Alors qu’il était aux commandes de la quasi intégralité de ses précédents opus (à quelques exceptions près), K.R.I.T. produit seul un cinquième des instrumentaux. Parmi elles, « Big Bank » et « Get Away » où l’on reconnaît sa patte caractéristique avec des samples pitchés très seventies, de même que sa touche bluesy sur « Drinking Sessions ». Pour éviter le statu quo par rapport à ses anciens projets, il a eu la bonne idée de faire appel à des légendes sudistes de la production, sans parler de DJ Khalil ou du maître du jazz contemporain Robert Glasper. Toutes ces personnalités ont su parfaitement prolonger le style développé par notre rappeur/producteur durant toute ses années, en n’oubliant pas les éléments inhérents à sa musique comme les guitares électriques ou les effets « wah-wah ».
Derrière le micro, Big K.R.I.T. a revu sa façon de poser, d’interpréter, pour faire les choses un peu différemment sans perdre son public. Seule constante : ses refrains qui nous emmènent avec lui. Le rappeur aborde des sujets plus personnels mais il n’est pas seul, bien au contraire, étant très bien entouré niveau featurings. On suit sur ce projet son processus de développement personnel et spirituel, ce qui crée un rapport de proximité avec l’artiste – comme le fait avec succès J. Cole. L’individu met son égo en sourdine et dévoile un pan de son humanité, de ce qui lui traverse l’esprit quand il voit le reflet de sa vie et de sa personne.

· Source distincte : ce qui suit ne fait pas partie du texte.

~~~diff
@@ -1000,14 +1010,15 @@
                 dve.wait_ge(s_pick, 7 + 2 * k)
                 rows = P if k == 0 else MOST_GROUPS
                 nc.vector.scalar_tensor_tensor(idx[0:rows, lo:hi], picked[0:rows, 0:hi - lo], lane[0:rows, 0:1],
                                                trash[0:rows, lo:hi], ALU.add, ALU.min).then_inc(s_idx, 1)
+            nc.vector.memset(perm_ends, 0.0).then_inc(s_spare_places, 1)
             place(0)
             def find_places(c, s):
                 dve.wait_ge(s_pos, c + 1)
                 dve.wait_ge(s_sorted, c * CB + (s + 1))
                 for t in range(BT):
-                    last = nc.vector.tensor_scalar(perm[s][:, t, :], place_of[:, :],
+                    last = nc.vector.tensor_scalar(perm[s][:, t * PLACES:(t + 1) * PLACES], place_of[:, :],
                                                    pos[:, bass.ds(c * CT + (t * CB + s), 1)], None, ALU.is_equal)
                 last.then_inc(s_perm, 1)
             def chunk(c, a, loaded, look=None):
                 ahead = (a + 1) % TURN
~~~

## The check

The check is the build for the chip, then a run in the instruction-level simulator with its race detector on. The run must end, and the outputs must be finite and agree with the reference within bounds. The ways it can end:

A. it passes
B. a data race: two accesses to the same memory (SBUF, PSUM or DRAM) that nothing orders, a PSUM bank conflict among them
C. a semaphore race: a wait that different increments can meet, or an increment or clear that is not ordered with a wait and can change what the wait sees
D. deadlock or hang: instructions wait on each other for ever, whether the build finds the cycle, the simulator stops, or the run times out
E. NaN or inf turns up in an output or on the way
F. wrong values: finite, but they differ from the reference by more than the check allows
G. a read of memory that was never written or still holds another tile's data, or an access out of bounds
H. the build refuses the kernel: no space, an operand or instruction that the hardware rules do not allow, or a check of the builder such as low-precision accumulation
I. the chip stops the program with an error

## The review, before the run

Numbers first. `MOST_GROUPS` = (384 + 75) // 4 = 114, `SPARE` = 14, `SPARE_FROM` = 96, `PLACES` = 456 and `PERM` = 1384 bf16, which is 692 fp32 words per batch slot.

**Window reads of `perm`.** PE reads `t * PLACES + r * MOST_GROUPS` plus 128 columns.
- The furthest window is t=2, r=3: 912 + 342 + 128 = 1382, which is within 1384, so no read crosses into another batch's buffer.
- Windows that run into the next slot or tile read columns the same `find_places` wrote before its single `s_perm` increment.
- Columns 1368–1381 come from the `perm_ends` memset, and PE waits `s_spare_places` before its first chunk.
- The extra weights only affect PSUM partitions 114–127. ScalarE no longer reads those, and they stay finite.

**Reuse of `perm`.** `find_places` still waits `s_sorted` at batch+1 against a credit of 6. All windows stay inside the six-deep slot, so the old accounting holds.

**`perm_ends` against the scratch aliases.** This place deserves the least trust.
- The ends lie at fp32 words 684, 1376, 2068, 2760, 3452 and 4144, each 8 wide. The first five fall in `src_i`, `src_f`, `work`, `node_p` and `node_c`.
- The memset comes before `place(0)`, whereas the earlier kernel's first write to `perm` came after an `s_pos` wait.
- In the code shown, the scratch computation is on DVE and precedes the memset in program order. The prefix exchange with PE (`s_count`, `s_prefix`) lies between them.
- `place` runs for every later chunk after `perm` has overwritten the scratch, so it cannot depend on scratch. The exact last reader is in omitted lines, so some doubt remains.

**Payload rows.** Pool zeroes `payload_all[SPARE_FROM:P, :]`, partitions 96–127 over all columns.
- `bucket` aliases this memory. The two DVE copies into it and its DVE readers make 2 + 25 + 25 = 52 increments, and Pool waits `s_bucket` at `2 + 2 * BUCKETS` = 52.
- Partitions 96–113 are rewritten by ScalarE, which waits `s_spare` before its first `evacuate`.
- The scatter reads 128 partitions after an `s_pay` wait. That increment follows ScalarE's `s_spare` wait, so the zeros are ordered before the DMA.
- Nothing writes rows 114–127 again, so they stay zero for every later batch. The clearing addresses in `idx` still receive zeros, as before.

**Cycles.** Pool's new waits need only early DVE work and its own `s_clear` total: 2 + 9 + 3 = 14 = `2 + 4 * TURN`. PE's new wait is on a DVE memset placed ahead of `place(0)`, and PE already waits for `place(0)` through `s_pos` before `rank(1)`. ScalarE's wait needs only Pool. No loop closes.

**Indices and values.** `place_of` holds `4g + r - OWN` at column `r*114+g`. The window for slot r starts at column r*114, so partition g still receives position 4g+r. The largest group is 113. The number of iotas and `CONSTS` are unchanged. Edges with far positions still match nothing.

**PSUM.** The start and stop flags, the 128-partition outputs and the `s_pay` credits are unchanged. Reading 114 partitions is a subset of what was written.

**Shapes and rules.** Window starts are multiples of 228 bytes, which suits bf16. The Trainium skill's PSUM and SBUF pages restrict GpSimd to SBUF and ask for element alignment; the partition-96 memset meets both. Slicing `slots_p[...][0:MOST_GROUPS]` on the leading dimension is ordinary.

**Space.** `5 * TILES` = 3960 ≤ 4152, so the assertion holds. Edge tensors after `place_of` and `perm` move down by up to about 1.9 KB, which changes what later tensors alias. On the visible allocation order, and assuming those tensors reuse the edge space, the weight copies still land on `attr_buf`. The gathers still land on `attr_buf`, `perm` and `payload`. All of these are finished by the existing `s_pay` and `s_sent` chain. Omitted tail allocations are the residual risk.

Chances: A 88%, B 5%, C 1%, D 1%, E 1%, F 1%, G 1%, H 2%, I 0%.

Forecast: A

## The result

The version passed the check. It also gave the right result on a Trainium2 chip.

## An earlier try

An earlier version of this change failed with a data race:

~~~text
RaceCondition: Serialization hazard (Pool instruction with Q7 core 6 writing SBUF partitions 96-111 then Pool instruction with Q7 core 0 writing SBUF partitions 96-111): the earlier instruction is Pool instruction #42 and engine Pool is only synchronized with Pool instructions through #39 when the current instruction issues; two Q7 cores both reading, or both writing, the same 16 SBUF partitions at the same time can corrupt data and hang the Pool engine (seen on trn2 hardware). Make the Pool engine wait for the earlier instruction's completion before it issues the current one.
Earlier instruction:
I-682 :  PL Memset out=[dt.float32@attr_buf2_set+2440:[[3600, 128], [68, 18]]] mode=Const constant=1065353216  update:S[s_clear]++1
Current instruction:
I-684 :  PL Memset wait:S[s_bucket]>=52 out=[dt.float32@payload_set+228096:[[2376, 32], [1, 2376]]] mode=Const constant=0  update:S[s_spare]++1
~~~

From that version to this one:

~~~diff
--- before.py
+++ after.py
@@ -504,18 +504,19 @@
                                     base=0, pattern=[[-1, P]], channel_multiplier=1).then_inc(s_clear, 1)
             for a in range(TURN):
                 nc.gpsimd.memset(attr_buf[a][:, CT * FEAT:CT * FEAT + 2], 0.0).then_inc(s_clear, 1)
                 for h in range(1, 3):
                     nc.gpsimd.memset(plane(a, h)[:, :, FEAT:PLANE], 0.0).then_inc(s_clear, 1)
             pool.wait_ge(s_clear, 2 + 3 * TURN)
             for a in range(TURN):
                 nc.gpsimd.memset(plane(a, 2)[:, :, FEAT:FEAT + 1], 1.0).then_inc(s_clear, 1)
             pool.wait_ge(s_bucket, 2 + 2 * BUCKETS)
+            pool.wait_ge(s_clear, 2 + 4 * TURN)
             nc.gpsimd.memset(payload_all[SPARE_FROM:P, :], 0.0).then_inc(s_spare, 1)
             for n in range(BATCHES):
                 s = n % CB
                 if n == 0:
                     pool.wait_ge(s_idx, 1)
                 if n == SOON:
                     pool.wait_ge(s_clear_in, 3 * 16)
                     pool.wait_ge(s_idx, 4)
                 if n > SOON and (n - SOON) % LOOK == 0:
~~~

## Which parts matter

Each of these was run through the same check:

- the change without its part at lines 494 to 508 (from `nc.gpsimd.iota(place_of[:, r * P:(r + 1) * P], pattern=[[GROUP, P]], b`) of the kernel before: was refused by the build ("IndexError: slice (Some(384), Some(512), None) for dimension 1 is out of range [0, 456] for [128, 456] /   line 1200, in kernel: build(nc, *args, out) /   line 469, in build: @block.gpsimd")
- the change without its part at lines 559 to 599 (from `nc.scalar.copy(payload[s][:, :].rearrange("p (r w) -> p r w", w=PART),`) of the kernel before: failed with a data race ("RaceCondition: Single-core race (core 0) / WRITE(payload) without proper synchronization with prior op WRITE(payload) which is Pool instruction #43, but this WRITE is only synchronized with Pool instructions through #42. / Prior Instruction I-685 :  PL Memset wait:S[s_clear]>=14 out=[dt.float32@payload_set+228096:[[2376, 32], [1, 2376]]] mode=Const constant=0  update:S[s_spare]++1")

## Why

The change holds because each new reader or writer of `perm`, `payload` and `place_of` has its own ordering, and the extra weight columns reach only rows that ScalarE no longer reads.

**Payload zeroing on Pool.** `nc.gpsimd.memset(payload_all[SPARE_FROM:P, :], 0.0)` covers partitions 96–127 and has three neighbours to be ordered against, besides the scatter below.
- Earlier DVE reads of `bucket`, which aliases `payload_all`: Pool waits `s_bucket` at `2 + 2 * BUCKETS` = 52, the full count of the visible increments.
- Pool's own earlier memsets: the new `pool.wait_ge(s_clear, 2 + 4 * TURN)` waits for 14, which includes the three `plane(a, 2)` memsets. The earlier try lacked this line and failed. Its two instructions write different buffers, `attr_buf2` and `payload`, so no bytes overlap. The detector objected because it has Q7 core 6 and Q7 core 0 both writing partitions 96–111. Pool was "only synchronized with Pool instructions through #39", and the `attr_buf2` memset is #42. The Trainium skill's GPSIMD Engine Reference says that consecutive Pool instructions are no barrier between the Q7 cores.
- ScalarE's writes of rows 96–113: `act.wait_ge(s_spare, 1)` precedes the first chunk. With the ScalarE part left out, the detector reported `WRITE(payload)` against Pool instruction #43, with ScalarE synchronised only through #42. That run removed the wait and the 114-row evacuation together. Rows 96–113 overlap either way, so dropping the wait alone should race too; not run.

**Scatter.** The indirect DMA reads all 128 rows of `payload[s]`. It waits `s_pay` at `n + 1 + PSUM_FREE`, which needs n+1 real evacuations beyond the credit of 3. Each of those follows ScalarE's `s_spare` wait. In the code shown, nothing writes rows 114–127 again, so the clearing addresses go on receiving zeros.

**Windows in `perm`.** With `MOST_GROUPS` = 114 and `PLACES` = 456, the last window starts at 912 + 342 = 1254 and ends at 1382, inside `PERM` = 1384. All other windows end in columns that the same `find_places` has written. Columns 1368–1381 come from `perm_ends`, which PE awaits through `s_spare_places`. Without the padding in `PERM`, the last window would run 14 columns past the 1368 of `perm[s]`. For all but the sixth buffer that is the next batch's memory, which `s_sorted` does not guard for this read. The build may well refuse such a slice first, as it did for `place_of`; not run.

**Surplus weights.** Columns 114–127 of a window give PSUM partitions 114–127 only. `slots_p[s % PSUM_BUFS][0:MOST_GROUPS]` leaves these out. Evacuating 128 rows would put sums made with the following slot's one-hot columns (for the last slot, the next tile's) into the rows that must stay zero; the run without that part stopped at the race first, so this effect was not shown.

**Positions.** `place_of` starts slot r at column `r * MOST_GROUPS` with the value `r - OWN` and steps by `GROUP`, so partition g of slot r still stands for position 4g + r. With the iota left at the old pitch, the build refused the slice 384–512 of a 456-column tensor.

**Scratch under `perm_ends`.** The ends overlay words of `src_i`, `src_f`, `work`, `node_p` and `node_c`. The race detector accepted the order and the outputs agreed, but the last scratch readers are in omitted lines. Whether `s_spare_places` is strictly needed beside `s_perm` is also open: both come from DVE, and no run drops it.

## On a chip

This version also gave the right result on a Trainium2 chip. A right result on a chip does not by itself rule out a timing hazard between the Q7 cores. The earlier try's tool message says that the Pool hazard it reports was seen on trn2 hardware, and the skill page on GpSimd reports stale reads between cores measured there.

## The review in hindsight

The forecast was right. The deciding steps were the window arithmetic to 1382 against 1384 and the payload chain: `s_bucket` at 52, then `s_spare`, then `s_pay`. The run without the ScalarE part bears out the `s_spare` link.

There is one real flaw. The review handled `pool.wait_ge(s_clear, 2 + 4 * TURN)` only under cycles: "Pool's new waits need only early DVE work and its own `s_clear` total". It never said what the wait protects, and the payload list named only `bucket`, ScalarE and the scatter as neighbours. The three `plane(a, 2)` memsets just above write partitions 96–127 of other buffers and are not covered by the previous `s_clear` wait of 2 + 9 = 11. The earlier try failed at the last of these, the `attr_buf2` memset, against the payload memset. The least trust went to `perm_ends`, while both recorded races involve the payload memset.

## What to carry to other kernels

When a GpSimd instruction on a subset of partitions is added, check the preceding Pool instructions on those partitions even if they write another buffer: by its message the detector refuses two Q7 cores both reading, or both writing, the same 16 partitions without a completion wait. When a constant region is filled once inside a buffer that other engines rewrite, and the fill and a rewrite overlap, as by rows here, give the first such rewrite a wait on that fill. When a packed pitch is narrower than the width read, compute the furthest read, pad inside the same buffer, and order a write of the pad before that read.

4eva Is a Mighty Long Time n’est pas un banal double-album. C’est un grand album, bien structuré, où chaque morceau à sa raison d’être et devient une brique inusable et essentielle de l’édifice musical. Big K.R.I.T. parvient à éviter les longueurs liées à l’exercice de la double galette – pour un temps de lecture tout de même considérable, surtout dans le contexte du rap de 2017 – en variant les plaisirs et en découpant nettement les deux parties du projet. Ce n’est pas une simple évolution qui s’est opérée, mais une élévation. Il peut désormais prétendre au trône du South. C’est écrit dans son nom en lettres capitales : King Remembered in Time.